Selain klarifikasi, para utusan diberi tugas untuk melakukan mediasi secara persuasif. Pendekatan persuasif ini ditempuh dengan harapan orang yang mengimpang bisa kembali pada kebenaran. Namun, meskipun nabi menggunakan cara persuasif, bukan berarti menyampingkan kebenaran. Beliau secara tegas mengingkari dan meluruskan penyimpangan. 

Setelah melakukan klarifikasi dan mediasi, langkah selanjutnya adalah dengan diskusi dan argumentasi. 

Jika semua langkah itu telah ditempuh tapi tidak dihiraukan, maka langkah terakhir adalah eksekusi. Sebagai mana Musailamah Al Kadzdzab berhasil dieksekusi pada perang Yamamah (12 H). Dan urusan eksekusi ini hanya negara yang memiliki otoritas, bukan individu. Maka tidak dibenarkan ketika individu atau sekelompok individu main hakim sendiri. 
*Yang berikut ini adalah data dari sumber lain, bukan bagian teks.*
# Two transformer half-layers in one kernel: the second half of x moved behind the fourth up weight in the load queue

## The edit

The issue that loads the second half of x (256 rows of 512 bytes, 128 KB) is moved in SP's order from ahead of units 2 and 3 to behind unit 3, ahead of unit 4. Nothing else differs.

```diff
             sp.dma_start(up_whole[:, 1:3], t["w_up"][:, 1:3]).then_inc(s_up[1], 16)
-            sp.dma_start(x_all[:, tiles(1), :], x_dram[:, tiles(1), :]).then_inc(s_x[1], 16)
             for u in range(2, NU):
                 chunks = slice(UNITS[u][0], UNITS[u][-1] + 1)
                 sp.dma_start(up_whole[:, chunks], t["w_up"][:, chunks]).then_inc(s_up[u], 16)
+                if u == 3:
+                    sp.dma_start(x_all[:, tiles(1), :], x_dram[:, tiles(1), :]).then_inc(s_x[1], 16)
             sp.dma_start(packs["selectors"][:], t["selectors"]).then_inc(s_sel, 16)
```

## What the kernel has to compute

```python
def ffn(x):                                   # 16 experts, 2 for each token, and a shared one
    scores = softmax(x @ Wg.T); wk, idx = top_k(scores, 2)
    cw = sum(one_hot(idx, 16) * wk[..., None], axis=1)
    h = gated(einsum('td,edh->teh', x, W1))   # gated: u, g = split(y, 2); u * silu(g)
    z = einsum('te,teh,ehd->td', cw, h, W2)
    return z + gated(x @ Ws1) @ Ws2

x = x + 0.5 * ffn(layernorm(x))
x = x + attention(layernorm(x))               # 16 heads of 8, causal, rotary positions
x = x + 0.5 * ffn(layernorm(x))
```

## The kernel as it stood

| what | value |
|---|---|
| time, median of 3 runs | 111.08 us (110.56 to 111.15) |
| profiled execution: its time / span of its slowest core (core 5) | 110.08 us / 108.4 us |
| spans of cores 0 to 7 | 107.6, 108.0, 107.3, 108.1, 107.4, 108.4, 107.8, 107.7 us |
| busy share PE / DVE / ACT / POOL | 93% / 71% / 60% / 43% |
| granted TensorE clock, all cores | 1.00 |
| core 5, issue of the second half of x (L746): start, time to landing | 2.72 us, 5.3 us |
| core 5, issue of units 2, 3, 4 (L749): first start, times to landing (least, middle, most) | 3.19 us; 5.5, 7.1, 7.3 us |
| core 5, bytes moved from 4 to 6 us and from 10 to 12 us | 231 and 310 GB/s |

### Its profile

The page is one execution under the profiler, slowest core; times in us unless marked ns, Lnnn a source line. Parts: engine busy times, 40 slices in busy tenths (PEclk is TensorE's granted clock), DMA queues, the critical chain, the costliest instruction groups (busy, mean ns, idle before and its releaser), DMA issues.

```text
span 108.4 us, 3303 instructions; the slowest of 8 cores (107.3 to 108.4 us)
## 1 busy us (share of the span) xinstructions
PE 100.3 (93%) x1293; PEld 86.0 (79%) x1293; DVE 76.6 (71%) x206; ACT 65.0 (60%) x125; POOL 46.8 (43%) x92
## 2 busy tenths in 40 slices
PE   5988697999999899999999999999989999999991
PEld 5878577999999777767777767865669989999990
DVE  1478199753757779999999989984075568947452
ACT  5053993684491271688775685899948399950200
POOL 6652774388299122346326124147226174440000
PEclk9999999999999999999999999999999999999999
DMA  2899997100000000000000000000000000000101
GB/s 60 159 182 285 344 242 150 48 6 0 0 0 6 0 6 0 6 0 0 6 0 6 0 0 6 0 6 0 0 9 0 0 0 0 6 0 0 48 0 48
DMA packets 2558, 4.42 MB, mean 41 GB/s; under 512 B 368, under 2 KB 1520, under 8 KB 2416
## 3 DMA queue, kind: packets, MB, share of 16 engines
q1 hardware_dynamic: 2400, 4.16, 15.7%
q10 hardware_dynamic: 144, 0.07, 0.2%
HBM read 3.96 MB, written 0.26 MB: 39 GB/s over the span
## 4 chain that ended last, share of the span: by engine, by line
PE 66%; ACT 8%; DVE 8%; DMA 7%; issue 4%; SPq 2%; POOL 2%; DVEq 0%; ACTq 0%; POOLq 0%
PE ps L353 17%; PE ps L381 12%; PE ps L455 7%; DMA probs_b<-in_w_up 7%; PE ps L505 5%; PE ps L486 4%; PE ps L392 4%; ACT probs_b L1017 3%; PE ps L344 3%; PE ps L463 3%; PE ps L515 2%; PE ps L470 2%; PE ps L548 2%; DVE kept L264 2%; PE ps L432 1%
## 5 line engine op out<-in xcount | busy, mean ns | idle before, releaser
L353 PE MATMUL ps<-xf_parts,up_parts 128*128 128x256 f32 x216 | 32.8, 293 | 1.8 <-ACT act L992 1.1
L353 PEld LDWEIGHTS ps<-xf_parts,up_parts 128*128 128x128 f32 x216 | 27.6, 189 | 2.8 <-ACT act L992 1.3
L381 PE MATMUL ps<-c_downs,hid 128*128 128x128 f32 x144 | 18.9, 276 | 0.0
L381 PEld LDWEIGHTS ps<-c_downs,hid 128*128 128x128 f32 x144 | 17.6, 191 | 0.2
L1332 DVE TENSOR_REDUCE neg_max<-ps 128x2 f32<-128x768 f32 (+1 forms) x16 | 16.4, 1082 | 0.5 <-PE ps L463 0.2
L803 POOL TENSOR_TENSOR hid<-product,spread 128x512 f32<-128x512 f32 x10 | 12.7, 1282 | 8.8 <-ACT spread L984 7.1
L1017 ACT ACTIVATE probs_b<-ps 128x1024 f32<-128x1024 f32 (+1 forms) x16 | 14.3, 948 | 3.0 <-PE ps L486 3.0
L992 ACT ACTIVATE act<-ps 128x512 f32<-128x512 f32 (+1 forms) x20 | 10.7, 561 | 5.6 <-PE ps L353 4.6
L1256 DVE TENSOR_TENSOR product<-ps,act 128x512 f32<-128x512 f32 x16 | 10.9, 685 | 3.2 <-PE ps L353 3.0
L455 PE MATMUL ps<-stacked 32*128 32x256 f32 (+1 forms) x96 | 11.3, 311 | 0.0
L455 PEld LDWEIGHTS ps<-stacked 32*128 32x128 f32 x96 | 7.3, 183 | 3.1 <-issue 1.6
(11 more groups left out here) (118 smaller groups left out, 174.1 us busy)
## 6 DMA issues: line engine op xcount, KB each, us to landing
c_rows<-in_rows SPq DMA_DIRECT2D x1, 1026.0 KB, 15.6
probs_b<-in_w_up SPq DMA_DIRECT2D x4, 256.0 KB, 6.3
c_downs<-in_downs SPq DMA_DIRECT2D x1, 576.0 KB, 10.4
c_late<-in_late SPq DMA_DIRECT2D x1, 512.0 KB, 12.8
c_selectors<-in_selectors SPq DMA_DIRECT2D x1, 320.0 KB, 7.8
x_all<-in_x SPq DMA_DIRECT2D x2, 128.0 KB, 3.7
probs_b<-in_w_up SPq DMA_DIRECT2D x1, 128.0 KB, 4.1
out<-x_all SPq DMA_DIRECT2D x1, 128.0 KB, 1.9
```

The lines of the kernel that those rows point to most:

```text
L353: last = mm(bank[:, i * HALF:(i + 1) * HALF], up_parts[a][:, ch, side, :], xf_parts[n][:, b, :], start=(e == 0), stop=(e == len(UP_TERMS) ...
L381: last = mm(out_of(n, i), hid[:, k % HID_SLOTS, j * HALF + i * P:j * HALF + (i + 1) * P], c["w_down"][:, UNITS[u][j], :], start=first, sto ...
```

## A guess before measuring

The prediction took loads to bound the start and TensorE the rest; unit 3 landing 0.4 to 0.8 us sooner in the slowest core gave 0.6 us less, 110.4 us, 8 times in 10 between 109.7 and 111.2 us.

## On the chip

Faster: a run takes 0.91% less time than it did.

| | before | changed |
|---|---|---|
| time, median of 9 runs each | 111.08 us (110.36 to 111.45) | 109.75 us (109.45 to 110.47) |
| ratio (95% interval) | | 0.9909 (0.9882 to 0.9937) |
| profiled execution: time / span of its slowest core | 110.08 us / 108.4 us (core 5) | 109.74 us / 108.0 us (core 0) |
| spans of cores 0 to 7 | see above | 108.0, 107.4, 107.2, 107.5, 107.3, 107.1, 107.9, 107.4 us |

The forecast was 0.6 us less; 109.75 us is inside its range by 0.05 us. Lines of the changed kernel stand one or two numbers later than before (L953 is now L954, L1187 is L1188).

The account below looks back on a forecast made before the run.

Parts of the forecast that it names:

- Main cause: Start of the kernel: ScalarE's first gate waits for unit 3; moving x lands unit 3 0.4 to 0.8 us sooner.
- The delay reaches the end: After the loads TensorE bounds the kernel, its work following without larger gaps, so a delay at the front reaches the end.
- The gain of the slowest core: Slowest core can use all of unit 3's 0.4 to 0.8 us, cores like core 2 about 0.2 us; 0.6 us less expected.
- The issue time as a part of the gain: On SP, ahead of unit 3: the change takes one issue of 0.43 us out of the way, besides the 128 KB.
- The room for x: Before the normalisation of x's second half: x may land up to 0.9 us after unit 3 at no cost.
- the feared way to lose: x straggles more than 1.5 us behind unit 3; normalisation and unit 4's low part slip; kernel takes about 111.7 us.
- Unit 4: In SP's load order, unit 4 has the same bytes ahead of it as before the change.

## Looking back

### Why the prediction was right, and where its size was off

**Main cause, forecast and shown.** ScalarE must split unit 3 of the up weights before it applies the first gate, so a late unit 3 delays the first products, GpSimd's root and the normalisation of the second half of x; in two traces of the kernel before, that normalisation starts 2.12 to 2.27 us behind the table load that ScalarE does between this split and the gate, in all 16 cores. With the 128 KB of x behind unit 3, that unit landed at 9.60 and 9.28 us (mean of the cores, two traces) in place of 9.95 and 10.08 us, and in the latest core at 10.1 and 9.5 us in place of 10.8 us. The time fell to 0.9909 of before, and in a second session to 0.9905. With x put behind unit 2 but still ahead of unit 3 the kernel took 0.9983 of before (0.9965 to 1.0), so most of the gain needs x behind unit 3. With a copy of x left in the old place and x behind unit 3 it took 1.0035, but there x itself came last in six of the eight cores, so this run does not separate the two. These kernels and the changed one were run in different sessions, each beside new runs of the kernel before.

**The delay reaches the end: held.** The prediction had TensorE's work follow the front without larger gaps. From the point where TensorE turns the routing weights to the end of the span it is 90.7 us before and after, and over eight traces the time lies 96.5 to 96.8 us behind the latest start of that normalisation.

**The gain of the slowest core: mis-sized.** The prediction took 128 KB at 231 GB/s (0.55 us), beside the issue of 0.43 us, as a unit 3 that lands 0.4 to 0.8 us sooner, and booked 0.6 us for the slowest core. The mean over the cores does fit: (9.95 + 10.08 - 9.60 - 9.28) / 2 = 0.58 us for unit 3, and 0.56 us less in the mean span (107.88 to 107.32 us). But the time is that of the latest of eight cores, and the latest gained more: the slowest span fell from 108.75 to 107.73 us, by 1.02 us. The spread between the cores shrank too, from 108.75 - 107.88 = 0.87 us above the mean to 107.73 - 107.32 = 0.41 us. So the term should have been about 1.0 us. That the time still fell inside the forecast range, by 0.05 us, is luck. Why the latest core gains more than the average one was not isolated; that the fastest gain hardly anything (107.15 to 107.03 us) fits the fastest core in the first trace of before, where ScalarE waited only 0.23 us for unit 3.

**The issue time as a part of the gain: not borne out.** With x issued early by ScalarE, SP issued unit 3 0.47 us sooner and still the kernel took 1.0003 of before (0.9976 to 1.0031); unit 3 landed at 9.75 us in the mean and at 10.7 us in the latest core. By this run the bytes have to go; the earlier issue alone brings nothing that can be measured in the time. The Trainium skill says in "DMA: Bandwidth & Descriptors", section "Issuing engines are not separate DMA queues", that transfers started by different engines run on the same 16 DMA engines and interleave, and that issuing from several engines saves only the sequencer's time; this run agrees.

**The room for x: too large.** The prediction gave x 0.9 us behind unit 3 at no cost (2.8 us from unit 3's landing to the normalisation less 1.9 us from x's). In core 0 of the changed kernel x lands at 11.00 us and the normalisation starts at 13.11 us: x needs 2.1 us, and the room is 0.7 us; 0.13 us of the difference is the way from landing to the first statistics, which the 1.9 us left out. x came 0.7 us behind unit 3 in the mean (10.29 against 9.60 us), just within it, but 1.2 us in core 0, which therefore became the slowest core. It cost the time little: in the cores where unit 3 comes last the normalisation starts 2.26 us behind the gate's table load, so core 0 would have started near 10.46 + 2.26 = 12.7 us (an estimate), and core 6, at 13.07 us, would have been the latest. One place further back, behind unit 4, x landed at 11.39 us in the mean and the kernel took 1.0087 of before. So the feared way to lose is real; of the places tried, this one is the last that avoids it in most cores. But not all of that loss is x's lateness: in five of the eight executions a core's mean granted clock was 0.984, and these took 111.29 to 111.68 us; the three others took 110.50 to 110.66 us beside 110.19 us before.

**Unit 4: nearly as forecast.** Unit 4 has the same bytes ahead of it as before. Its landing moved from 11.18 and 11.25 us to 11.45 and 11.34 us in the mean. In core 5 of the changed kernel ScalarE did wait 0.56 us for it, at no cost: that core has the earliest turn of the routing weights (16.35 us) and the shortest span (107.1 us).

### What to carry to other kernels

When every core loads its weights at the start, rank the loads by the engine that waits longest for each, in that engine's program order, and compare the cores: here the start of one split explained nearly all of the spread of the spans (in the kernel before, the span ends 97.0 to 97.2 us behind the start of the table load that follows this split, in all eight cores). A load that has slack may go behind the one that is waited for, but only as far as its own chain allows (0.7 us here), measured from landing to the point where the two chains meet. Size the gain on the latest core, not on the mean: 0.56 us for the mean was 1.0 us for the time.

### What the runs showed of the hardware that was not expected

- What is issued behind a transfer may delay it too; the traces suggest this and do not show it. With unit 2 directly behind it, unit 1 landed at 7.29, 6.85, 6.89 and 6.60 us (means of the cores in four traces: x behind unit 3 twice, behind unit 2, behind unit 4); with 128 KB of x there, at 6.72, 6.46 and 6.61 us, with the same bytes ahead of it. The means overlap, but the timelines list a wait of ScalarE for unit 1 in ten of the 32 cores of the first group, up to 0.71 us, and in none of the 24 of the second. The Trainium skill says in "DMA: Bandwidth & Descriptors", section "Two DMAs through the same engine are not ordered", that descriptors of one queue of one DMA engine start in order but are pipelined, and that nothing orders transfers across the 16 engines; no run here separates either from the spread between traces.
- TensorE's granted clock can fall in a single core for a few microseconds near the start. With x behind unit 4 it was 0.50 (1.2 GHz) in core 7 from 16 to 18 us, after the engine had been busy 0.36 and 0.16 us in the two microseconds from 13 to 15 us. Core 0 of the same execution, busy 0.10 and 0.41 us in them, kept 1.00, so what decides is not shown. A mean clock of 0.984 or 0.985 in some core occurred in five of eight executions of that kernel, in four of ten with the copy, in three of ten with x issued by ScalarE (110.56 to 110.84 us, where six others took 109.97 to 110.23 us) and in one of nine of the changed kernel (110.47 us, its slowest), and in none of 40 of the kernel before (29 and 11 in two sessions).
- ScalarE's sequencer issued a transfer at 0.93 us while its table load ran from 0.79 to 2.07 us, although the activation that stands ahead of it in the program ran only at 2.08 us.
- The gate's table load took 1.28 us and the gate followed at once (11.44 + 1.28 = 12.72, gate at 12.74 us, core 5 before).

Karena itu, hanya Islamlah solusi terhadap permasalahan manusia. Dan hanya negara yang menerapkan Islam Kaffah yang akan mampu menyelesaikan konflik di tengah umat akibat banyaknya aliran sesat. Negara berfungsi sebagai pelindung ummat dari ancaman akidah yang rusak. Sehingga ummat pun diliputi ketenangan dalam beribadah.